A maven project has a standard structure inside the ${basedir} directory which represents the directory containing pom.xml. The source code lies in the ${basedir}/src/main/java, resources in the ${basedir}/src/main/resources, tests in ${basedir}/src/test and byte code in ${basedir}/target directory.

Project Object Model (POM)
It contains the groupId, artifactId, packaging and version info which form the co-ordinates to uniquely identify the project and define relationships between other projects through dependencies, parents and prerequisites. The name and url are descriptive elements useful for maven site generation. The dependency element defines the co-ordinates for dependent project/plugins and provides the scope attribute to limit the transitivity of the dependency. Following are 6 scopes available:
  • compile: It is default scope and makes dependencies available in all classpaths of a project and propagated over to dependent projects.
  • provided:  It indicates that the JDK or a container is expected to provide the dependency at runtime.
  • runtime: It indicates that the dependency is not required for compilation, but is for execution.
  • test: It indicates that the dependency is only available for test compilation and execution phases.
  • system: It is similar to provided except needs to provide the JAR which contains dependency explicitly
  • import: It indicates that the specified POM should be replaced with the dependencies in that POM's <dependencyManagement> section.
    The dependency section could also have a classifier attribute which distinguishes between the artifacts built from the same POM but differ in the either java version or build type (jar/ear etc) . Also if case some of the transitive dependencies referred by the dependency are not needed, they can be excluded simply using the exclusions section targeted at a specific groupId and artifactId..
Dependencies can be specified directly in the POM using the dependencies element or in the dependencyManagement section. The Dependency management section allows to consolidate and centralize the management of dependency versions without adding dependencies which are inherited by all children, useful especially for a set of projects with a common parent.

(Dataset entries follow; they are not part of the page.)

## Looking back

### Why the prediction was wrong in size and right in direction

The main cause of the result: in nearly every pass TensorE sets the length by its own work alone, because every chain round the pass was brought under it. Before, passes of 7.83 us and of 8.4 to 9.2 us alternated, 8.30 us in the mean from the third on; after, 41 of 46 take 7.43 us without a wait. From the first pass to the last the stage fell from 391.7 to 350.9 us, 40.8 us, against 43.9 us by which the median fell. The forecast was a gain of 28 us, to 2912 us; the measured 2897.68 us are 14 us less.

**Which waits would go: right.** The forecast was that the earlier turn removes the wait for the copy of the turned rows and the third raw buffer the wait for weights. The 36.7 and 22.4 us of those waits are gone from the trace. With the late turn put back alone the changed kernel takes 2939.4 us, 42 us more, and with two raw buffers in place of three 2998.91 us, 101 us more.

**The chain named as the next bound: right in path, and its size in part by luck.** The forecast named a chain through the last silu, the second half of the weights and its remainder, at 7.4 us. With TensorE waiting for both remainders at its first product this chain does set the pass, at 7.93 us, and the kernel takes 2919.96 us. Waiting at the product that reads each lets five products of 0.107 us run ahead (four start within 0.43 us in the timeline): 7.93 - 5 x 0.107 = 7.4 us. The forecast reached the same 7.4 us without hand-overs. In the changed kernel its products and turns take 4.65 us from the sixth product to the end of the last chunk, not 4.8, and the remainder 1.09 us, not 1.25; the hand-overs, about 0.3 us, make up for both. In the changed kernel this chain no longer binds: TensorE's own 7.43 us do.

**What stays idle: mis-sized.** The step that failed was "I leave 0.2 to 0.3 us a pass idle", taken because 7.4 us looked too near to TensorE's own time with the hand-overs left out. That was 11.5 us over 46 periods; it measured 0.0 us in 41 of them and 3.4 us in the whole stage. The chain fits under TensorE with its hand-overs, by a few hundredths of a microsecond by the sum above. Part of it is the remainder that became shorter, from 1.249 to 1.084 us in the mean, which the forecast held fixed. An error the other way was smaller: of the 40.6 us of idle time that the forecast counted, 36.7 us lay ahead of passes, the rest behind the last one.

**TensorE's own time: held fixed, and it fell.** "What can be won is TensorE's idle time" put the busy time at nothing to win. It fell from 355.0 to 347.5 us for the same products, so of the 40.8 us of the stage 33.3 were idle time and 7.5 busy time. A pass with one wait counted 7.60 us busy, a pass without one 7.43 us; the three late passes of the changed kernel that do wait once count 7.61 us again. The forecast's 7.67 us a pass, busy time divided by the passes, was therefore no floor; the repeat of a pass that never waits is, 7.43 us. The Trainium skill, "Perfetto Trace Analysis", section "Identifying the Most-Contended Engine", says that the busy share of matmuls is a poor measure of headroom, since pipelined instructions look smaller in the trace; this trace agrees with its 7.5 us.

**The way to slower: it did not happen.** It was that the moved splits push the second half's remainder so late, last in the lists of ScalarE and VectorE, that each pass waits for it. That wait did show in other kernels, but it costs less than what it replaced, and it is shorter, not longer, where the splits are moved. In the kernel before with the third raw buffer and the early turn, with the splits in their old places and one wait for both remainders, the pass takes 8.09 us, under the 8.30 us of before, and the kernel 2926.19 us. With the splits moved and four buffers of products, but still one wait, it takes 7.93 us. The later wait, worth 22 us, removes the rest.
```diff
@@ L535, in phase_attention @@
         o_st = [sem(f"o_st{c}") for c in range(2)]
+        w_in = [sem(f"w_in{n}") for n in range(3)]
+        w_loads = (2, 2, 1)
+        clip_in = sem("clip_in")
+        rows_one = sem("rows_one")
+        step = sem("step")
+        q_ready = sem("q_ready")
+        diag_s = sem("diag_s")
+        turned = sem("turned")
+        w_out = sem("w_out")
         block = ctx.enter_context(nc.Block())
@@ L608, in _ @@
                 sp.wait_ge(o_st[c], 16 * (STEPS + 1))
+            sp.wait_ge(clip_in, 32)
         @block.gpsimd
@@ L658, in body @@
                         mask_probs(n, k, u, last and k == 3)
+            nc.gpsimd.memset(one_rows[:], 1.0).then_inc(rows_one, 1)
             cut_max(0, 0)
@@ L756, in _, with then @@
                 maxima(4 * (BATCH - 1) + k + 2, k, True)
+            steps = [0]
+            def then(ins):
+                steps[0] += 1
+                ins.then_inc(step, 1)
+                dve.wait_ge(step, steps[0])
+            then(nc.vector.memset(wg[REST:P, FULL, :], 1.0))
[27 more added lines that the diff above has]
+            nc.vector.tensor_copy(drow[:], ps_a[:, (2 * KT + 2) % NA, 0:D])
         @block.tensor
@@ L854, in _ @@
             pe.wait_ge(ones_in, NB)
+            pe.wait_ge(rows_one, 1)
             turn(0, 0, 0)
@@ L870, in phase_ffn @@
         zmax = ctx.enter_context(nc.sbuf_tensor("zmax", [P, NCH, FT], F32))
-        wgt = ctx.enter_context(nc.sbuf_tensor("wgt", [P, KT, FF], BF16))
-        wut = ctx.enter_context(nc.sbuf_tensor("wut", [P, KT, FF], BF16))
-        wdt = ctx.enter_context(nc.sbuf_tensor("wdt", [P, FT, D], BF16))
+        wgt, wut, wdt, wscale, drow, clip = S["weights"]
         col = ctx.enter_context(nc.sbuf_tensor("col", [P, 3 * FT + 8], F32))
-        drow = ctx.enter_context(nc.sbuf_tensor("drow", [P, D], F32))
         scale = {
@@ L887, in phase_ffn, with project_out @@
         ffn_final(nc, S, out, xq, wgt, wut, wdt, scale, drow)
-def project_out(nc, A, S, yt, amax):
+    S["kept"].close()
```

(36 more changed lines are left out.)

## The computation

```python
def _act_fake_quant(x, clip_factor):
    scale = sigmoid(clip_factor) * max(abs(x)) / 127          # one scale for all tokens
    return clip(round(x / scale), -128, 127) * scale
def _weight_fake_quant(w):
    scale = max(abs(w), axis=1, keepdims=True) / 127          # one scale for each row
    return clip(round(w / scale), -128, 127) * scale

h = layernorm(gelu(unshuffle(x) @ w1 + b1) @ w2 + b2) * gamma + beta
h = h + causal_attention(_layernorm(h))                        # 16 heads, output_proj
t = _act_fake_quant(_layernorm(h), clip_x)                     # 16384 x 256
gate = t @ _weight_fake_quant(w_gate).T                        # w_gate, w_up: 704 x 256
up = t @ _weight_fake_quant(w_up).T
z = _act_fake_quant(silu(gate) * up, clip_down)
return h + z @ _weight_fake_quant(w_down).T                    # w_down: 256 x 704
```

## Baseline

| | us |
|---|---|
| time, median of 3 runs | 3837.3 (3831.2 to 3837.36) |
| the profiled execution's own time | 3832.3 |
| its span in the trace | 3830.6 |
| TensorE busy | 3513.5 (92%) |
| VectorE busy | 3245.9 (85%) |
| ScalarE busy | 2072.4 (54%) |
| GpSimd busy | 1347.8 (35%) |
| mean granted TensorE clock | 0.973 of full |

Maven executes against the effective POM which is the combination of the project's POM, all parent POMs, maven super-POM and user defined settings and active profiles. All the maven projects ultimately extend the super-POM, which defines a set of sensible default configuration settings. The version dependencies in pom can be overridden from super-pom to settings.xml to parent POM to child POMs. Following command is used to see the such effective POM:
  mvn help:effective-pom

Maven carries out all its operations using plugins as mentioned before. A maven plugin is considered as a collection of one or more goals. A goal on the other hand is a unit of work, a specific task executed either as standalone or together with other goals (executed as pluginId:goalId). For example a compile goal has a standalone compile plugin to compile source code, and surefire plugin contains goals for executing tests and generating reports. Goals can be configured via configuration properties to customize the behavior and also define parameters with default values. Goals are executed in context of the POM which defines the project. Besides executing tasks as goals, maven allows to define a lifecycle phase. A phase is a single step in the maven build lifecycle which has an ordered sequence of phases in order to build the project. Plugin goals can be attached to the lifecycle phase, which can have zero or multiple goals. When maven moves through the phases in a lifecycle, it executes the goals attached to each particular phase. Maven can support a number of custom lifecycles, but the default lifecycle is predominantly used. Execution of a phase will first execute all preceding phases in order, ending with the phase specified on the command line.
    A maven repository constitutes a collection of project artifacts stored in a directory structure which matches closely with the maven co-ordinates. Maven looks up for the artifact in the local repository first and if not found tries to load it from the remote repository. Maven downloads all the  POM files for dependency with the artifacts on order to support transitive dependencies. Transitive dependencies are the dependencies declared in the POM file on other artifacts. Maven adds all the dependencies of the library to the project’s dependencies thus implicitly resolving conflicts with its default behavior. Maven uses the dependencies already present in the local repository, built from a local project (or loaded from remote repository) even if the same local project fails to build currently. Also if a maven-dependency-project in the middle of the maven dependency chain is rebuild and loaded in the local or remote repository, there is no need to build all the other dependency projects dependent on such newly built dependency-project.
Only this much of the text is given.